Sheffield Doc/Fest Review: Factory to the Workers

A picture of the original workers in 2005

The transition from communism to capitalism in the former Soviet Central and Eastern European states was far from smooth. The dissolution of the USSR and the break-up of the Eastern Bloc removed the safety net provided by the state. The vacuum left was usually filled by the unscrupulous and opportunistic individuals, often connected to the previous regimes. Whilst they made their fortunes, life was often much more difficult for the workers.

In Croatia in 2005, the workers in a machine tools factory occupied the building and started to run the company as a collective. They became the first and only example of worker occupation in post-socialist Europe. Factory to the Workers follows the company, over a period of five years, as it moves towards a new model of collective ownership. A decade after the takeover, can this vision survive in an increasingly competitive and global market?

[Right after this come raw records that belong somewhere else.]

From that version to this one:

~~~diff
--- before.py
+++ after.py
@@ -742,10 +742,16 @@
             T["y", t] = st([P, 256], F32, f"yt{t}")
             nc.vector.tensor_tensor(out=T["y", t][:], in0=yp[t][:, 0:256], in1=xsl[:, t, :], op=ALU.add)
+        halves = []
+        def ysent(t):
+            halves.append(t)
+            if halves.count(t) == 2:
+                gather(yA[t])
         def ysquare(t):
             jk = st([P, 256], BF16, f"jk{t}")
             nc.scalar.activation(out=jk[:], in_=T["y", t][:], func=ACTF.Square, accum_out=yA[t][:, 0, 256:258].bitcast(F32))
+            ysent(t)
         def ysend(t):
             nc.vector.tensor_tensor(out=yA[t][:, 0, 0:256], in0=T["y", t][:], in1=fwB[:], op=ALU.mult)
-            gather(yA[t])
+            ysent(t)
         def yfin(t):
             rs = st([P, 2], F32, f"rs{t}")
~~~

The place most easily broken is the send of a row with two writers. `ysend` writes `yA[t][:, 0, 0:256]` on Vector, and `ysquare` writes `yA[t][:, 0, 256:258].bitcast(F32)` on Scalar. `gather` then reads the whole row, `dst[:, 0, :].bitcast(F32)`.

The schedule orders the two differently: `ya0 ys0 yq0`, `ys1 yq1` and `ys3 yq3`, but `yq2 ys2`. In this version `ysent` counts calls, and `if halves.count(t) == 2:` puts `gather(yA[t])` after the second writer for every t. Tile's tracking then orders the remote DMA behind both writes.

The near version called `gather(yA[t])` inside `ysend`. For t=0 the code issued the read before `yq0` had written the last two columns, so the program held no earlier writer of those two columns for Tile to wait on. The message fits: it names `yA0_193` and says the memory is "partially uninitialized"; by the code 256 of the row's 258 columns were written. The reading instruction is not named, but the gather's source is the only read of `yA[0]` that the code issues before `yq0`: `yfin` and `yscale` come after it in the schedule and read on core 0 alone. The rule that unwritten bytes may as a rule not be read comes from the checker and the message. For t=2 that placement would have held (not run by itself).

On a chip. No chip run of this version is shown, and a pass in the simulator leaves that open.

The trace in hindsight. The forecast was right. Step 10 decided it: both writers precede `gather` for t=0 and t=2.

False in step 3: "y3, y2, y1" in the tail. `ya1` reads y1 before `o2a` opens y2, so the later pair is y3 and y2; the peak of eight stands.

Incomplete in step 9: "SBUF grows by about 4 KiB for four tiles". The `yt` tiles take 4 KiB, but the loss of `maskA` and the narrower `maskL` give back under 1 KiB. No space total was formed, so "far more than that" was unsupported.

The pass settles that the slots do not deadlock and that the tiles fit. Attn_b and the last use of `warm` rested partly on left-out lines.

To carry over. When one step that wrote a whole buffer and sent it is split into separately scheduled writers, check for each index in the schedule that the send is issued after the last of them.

Factory to the Workers is a fascinating behind the scenes look at a different way of doing things. Those in charge have a lot of passion for what they’re doing but do they also have enough nous and guile to compete against multi-national corporations? The outcome is depressingly familiar, but in Srđan Kovačević documentary we’re given a unique insight of the tensions between the workers and supervisors/director. Factory to the Workers is an enthralling and captivating film.

Factory to the Workers screens at Sheffield Doc/Fest.